How to format a string in bash shell?

str="Initial Value = 168"
newstr="${str##* }"
echo "$newstr"  # 168

pattern matching is the way to go.

Try this:

#! /bin/bash

str="Initial Value = 168"

awk '{print $2"="$4}' <<< $str > test.txt

Output:

cat test.txt
Value=168

I've got comment saying that it doesn't address ^M, I actually does:

echo -e 'Initial Value = 168 \r' | cat -A 
Initial Value = 168 ^M$

After awk:

echo -e 'Initial Value = 168 \r' | awk '{print $2"="$4}' | cat -A
Value=168$

First off, always quote your variables.

#!/bin/bash

str="Initial Value = 168"
echo "New Value=$(echo "$str" | cut -d '=' -f2);"

For me, this results in the output:

New Value= 168;

If you're getting a carriage return between the digits and the semicolon, then something may be wrong with your echo, or perhaps your input data is not what you think it is.
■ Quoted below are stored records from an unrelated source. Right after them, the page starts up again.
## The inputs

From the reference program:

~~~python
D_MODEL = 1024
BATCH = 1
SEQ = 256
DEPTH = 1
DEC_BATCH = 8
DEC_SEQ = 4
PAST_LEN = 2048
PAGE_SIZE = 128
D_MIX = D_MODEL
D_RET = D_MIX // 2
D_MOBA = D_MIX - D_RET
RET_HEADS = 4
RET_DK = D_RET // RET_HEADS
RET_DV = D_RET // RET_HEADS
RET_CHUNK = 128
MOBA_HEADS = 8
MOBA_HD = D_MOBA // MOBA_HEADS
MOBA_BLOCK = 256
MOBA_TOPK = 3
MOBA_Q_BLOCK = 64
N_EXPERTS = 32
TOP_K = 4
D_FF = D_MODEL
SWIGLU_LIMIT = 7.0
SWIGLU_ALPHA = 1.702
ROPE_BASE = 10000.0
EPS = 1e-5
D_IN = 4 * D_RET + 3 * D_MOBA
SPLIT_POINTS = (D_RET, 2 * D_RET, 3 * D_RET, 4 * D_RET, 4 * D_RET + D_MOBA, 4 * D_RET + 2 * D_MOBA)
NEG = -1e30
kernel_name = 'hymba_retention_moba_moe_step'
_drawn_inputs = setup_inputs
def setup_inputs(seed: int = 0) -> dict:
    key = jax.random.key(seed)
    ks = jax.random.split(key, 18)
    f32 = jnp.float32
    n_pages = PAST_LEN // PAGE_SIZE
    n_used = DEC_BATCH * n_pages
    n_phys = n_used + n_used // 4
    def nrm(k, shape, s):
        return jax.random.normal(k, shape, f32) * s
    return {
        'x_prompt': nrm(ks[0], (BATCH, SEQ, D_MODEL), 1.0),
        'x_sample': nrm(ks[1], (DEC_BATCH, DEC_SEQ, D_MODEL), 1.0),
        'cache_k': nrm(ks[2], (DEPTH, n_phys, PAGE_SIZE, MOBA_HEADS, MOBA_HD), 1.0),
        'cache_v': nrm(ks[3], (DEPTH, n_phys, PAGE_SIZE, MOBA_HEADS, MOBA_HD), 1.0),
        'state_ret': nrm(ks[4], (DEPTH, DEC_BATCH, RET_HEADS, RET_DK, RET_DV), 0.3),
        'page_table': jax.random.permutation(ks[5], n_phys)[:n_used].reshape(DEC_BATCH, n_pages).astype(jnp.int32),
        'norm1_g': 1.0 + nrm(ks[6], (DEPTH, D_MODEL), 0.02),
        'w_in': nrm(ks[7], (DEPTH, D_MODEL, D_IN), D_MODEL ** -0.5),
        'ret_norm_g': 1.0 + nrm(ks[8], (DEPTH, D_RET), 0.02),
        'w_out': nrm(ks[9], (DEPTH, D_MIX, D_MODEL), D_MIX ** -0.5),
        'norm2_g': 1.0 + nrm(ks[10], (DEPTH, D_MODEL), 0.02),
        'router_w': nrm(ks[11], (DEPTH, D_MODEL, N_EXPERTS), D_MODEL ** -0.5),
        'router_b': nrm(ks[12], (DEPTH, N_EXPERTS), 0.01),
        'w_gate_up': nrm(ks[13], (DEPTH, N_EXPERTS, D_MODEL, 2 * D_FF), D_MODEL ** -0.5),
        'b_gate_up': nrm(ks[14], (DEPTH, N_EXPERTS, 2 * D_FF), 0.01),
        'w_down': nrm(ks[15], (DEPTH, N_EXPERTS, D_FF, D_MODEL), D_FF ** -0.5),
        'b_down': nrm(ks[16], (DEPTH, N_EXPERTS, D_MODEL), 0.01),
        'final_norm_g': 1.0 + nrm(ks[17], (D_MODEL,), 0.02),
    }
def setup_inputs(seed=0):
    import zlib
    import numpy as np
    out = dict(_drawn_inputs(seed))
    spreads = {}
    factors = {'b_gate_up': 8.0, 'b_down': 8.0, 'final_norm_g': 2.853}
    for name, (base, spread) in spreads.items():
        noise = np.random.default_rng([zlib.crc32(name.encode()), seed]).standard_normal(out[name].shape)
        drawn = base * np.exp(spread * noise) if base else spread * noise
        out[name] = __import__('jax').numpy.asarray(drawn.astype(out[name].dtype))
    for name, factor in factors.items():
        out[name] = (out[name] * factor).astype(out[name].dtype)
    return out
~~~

Perhaps you're editing your script on a Windows machine and copying it back, and your variable assignment is getting DOS-style newlines. From the information you've provided in your question, I can't tell.

At any rate I wouldn't do things this way. I'd use printf.

#!/bin/bash

str="Initial Value = 168"
value=${str##*=}
printf "New Value=%d;\n" "$value"

The output of printf is predictable, and it handily strips off gunk like whitespace when you don't want it.

Note the replacement of your cut. The functionality of bash built-ins is documented in the Bash man page under "Parameter Expansion", if you want to look it up. The replacement I've included here is not precisely the same functionality as what you've got in your question, but is functionally equivalent for the sample data you've provided.